Но все время, пока я была в этом доме, гарем оставался в забросе. Когда сеньор лейтенант приходил домой, мы уже не вылезали из постели. Подозреваю, что он отсыпался на службе, потому что возвращался, полный сил и чертей, и продолжал с того же места, на котором остановился накануне.
Потом первая горячка сошла, и в воскресенье, помнится, мы целый час проговорили за утренним кофе, причем оба были одеты. Дальше – больше, беседы стали затягиваться, хоть не в ущерб основному занятию. Право, мне нравилось говорить с доном Федерико больше, чем кувыркаться в постели. Он был умный, тонкий, хорошо понимающий собеседник. Уж он-то знал историю с географией и много что еще: за плечами имел университет в Саламанке, а на плечах недурную голову.
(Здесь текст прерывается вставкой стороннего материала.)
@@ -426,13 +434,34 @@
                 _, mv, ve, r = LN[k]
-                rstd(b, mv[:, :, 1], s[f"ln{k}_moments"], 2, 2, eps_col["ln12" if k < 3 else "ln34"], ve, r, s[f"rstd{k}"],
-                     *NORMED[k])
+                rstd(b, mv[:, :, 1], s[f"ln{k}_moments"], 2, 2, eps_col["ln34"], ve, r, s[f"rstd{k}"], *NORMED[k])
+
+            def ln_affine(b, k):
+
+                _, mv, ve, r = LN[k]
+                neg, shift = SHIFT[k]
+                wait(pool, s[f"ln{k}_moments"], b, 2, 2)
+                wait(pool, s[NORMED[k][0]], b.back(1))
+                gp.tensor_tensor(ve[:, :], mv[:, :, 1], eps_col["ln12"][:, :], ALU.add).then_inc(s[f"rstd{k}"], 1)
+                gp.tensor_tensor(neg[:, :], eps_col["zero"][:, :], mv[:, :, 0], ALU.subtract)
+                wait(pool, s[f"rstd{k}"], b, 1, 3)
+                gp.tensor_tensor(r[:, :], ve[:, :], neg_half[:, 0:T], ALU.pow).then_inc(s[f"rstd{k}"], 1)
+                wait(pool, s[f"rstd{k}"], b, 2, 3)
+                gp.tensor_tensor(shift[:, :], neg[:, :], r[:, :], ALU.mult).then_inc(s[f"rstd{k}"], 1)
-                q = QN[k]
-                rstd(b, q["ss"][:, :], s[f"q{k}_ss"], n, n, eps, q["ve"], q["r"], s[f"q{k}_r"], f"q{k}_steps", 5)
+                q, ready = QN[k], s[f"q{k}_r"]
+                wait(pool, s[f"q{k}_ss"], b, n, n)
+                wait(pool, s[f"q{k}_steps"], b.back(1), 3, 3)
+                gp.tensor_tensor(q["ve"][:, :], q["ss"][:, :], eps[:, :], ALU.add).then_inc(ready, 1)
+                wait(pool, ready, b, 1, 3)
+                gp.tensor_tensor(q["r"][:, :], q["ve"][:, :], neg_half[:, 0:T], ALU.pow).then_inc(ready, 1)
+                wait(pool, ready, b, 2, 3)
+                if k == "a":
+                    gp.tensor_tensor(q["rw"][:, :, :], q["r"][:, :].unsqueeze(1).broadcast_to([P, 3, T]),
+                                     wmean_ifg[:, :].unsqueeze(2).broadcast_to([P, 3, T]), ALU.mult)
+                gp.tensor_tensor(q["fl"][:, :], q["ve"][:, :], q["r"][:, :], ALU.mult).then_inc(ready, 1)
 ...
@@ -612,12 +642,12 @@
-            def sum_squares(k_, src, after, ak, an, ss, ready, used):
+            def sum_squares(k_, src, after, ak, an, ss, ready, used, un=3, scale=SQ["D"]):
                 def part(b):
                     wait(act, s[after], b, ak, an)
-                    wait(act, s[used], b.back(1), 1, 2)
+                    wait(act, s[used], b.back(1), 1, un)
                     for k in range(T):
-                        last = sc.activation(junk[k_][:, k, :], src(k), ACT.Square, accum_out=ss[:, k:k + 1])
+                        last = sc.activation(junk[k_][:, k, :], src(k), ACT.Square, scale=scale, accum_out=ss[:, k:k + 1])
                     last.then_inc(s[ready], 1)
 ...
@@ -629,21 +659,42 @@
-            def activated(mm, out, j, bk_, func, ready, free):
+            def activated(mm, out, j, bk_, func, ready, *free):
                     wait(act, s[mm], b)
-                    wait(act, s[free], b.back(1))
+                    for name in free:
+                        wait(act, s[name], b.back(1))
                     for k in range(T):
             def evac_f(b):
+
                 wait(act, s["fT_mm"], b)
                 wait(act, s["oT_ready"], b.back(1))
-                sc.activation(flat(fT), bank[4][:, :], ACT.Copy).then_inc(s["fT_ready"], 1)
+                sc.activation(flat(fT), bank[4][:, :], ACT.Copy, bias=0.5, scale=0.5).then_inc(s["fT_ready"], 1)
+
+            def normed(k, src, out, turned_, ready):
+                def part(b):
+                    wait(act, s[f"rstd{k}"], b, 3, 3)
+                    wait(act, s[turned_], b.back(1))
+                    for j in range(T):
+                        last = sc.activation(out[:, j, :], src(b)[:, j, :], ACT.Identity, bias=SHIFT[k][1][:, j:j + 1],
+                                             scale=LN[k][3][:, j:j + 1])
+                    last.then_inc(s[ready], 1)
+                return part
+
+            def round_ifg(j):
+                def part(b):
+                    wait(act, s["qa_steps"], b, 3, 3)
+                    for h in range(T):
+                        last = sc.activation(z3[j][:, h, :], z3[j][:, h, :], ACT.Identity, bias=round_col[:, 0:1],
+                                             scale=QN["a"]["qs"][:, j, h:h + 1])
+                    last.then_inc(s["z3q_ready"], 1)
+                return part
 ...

На второй неделе моего затворничества он поинтересовался, откуда я такая умная выискалась. Я не стала утаивать ничего, рассказывая и про Ибадан и про Лондон; но когда дошла до схватки на "Звезде", вдруг сердито выругался – чего себе раньше не позволял. Я было замолчала, но он велел продолжать. Потом, когда узнал, что донья Белен писала в Лондон, страдальчески сморщился.
– Почему Белен не сказала об этом мне?
– Наверное, не сочла нужным.
– Ньо! – он схватился за голову. – Какую же глупость вы сделали, женщины!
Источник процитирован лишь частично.